便秘(症)<子どもの病気>の症状の現れ方

 症状は便回数の低下、硬い便のほかに、残便感、遺糞症(いふんしょう)(便秘にもかかわらず自覚しないで便をもらす)、便成分で下着を汚す、腹痛、腹部膨満(ぼうまん)、嘔吐、食欲不振などがあげられます。便秘の程度が強いと、硬い便の周囲から軟便がもれ出て、一見すると下痢のように感じることがあります。また、尿路感染症を伴うこともあります。
 腹痛のために救急外来を受診する子どもの多くは便秘によるものです。

便秘(症)<子どもの病気>の診断と治療の方法

 治療の基本は悪循環を断ち切り、排便のリズムを取りもどすことです。まず、下剤や浣腸で直腸にたまった便を十分に排便させ、その後も便がたまらないようにします。十分な量の便軟化薬を使用します。
 ヒトは起床し活動しはじめると、腸運動も活発になります。また、冷たい水分(たとえばオレンジジュース)も腸運動を促進させるので、起床後に冷たいジュースを飲ませて10分後、あるいは朝食後などの決まった時間に、トイレに行かせるように習慣づけるのも効果的です。
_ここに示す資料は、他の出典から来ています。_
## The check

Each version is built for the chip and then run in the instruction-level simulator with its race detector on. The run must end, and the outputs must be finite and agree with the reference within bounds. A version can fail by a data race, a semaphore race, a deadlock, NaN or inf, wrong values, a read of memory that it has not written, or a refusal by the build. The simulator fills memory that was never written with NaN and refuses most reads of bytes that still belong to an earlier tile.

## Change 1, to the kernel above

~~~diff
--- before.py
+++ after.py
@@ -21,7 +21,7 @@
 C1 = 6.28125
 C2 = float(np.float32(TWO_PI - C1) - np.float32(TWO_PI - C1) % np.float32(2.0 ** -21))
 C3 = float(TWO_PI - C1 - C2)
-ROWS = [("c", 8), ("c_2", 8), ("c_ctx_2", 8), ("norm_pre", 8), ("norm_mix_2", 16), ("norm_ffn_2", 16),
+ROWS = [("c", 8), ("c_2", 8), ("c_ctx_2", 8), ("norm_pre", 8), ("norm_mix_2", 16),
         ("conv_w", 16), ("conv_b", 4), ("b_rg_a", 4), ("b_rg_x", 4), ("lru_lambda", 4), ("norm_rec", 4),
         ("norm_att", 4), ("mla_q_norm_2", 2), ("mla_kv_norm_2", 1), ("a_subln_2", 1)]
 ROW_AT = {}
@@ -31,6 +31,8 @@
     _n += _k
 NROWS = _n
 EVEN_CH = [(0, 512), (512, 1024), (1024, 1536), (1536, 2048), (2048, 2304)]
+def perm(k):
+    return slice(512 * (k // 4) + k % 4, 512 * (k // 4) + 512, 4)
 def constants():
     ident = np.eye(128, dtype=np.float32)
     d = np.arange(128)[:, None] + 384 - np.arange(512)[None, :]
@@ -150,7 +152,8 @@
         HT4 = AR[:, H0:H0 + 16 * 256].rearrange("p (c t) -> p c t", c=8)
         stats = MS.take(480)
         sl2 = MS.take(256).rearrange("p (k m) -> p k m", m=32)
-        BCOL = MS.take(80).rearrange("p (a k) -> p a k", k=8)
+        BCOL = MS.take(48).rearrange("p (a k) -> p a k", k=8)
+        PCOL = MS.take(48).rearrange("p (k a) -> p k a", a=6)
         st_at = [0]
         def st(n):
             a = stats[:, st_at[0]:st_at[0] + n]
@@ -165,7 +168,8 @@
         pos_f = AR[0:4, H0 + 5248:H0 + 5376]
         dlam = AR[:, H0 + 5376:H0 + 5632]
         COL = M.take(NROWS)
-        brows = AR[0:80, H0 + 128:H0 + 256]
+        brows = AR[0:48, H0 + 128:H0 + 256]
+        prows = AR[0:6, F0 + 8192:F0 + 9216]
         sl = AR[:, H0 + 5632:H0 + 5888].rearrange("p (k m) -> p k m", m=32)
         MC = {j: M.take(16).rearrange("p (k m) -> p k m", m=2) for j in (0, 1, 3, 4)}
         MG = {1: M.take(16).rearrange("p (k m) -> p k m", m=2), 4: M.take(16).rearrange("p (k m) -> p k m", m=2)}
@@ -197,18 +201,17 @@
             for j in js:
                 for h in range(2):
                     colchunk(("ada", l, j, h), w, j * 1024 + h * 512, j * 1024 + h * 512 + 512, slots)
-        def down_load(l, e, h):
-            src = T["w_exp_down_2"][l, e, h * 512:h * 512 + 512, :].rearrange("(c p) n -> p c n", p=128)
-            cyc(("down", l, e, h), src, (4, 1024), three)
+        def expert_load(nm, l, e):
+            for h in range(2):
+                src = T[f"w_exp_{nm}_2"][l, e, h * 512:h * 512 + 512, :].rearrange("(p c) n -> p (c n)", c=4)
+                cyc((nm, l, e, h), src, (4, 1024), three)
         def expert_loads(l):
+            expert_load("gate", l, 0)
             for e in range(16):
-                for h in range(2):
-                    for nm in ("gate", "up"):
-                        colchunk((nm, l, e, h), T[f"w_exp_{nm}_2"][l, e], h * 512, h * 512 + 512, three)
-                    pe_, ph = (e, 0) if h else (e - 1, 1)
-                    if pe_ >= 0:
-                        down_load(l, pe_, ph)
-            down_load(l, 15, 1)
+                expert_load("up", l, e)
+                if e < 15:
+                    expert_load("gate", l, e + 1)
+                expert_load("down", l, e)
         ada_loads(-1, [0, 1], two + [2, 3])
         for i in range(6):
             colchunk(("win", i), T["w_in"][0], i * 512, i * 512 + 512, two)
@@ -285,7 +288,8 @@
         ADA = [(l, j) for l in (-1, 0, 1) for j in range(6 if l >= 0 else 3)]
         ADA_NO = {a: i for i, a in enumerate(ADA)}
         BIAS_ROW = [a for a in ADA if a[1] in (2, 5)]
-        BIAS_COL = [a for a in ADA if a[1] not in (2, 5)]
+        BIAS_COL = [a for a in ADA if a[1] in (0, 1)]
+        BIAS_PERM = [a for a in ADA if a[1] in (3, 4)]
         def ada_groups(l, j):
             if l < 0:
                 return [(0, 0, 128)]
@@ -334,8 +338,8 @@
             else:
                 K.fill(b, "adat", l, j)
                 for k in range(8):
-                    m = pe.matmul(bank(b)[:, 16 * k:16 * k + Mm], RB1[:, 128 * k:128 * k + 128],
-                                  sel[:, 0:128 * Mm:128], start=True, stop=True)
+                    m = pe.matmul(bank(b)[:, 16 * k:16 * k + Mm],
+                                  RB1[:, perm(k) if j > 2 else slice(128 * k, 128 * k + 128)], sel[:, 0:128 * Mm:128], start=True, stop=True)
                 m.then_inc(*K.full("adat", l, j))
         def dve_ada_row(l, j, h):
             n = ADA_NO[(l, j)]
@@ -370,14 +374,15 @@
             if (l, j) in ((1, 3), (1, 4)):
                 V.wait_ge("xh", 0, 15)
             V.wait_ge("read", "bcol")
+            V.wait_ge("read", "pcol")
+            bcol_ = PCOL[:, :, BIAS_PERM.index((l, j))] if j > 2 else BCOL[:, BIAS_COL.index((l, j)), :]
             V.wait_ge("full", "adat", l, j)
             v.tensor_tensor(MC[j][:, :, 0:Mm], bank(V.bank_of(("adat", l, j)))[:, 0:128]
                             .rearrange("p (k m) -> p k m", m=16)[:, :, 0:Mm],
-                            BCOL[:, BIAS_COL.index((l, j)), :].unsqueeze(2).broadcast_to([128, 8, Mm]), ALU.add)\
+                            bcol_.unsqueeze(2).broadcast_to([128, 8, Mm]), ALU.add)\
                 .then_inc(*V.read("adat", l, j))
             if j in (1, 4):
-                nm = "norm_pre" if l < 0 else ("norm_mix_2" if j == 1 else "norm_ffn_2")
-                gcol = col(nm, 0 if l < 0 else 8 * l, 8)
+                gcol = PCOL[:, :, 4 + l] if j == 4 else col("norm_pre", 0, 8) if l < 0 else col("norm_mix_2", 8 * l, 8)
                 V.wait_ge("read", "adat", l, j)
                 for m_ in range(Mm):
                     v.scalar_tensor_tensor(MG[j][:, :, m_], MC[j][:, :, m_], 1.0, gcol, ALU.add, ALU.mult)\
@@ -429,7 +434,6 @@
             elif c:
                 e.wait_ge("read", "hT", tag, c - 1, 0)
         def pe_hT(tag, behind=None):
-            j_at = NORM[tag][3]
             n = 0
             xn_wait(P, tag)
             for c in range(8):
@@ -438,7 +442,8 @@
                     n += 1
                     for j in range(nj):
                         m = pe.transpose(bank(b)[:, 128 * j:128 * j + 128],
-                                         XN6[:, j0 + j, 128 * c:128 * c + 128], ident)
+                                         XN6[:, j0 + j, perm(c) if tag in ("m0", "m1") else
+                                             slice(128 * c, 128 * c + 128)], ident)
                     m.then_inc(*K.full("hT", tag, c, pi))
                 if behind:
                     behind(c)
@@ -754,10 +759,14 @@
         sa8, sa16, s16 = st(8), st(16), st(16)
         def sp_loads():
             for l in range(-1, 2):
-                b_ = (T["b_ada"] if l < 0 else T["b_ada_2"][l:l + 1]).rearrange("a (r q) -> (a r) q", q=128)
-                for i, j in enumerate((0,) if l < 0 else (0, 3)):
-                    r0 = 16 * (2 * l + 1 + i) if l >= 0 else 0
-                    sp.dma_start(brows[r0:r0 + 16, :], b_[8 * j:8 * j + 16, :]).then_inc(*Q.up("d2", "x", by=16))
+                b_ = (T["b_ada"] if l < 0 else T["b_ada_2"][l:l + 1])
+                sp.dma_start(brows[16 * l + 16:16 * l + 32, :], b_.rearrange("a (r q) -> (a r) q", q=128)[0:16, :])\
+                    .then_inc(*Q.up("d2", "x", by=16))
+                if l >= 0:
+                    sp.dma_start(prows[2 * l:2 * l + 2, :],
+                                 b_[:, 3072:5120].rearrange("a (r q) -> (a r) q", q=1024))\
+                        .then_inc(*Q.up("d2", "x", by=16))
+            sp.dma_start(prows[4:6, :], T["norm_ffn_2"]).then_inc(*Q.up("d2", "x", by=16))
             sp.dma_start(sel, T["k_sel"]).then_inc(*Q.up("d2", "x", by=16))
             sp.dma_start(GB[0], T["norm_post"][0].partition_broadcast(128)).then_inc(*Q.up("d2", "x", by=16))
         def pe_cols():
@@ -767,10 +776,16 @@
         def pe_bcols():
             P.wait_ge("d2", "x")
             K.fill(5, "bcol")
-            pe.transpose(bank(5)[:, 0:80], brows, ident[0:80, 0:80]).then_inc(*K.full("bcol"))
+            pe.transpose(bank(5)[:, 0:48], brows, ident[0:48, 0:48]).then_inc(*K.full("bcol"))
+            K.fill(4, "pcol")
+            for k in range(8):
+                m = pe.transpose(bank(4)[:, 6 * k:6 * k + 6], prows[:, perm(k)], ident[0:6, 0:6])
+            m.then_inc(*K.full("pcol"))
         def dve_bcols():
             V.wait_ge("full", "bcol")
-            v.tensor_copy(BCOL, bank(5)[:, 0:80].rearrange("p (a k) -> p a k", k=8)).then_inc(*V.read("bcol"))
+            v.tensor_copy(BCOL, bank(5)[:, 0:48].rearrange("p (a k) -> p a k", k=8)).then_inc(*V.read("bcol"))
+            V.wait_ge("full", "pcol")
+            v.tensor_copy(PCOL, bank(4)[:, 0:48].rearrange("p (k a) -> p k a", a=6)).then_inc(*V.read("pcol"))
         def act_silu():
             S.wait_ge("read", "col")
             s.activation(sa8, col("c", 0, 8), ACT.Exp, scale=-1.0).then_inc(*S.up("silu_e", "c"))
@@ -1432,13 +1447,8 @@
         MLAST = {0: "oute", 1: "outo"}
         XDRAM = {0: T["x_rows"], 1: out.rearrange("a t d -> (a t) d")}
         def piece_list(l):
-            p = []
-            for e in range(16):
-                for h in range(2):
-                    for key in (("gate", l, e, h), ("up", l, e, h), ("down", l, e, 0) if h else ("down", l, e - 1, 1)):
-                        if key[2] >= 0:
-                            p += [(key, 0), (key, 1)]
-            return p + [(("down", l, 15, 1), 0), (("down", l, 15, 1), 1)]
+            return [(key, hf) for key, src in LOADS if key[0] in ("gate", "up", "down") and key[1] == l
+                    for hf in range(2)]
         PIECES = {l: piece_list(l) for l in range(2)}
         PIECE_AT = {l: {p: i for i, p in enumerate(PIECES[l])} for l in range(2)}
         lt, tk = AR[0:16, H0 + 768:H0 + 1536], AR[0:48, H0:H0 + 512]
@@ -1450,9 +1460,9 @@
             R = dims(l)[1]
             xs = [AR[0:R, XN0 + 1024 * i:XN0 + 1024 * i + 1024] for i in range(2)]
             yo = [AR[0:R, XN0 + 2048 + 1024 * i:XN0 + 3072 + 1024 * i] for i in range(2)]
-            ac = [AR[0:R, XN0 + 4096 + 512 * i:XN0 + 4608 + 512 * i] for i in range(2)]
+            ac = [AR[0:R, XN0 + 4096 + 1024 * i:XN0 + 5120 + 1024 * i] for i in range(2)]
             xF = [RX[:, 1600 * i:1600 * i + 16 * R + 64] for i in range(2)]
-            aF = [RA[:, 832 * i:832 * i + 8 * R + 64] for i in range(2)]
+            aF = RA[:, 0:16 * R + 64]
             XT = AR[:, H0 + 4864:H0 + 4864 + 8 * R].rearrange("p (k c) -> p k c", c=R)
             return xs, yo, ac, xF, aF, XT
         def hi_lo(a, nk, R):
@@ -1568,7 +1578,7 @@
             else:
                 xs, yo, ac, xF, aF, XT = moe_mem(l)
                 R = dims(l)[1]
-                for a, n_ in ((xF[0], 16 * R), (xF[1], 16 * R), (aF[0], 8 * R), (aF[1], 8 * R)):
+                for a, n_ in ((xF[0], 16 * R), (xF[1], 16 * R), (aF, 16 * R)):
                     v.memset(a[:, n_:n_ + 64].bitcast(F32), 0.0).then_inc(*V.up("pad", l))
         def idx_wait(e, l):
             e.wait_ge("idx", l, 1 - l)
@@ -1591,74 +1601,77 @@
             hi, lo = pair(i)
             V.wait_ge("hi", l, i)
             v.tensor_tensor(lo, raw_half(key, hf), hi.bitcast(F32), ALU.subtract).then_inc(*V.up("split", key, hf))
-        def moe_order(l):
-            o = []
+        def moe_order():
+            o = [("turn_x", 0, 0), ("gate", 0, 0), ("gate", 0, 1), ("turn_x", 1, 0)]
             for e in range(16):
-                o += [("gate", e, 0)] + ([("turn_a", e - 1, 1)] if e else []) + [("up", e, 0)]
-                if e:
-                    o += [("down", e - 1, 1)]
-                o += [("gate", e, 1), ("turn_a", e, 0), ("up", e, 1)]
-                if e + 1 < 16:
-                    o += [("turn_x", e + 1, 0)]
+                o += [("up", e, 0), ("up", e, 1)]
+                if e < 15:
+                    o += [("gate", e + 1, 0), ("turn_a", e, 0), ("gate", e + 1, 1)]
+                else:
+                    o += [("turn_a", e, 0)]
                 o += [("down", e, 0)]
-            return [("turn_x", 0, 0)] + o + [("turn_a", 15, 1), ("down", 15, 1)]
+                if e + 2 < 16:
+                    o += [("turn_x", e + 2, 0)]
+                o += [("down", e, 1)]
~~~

便器に座ることにより腹圧が生じやすくなり、排便を促進します。
 大きい子はトイレに10〜15分を限度として座らせます。幼児は暗いトイレを嫌がるので、明るい場所でおまるを使うほうがよいでしょう。
 これを2〜3カ月続けると規則的な排便ができるようになってきます。食事療法も重要です。野菜や海藻、穀類、コンニャクなどで食物繊維を多く摂取するようにしてください。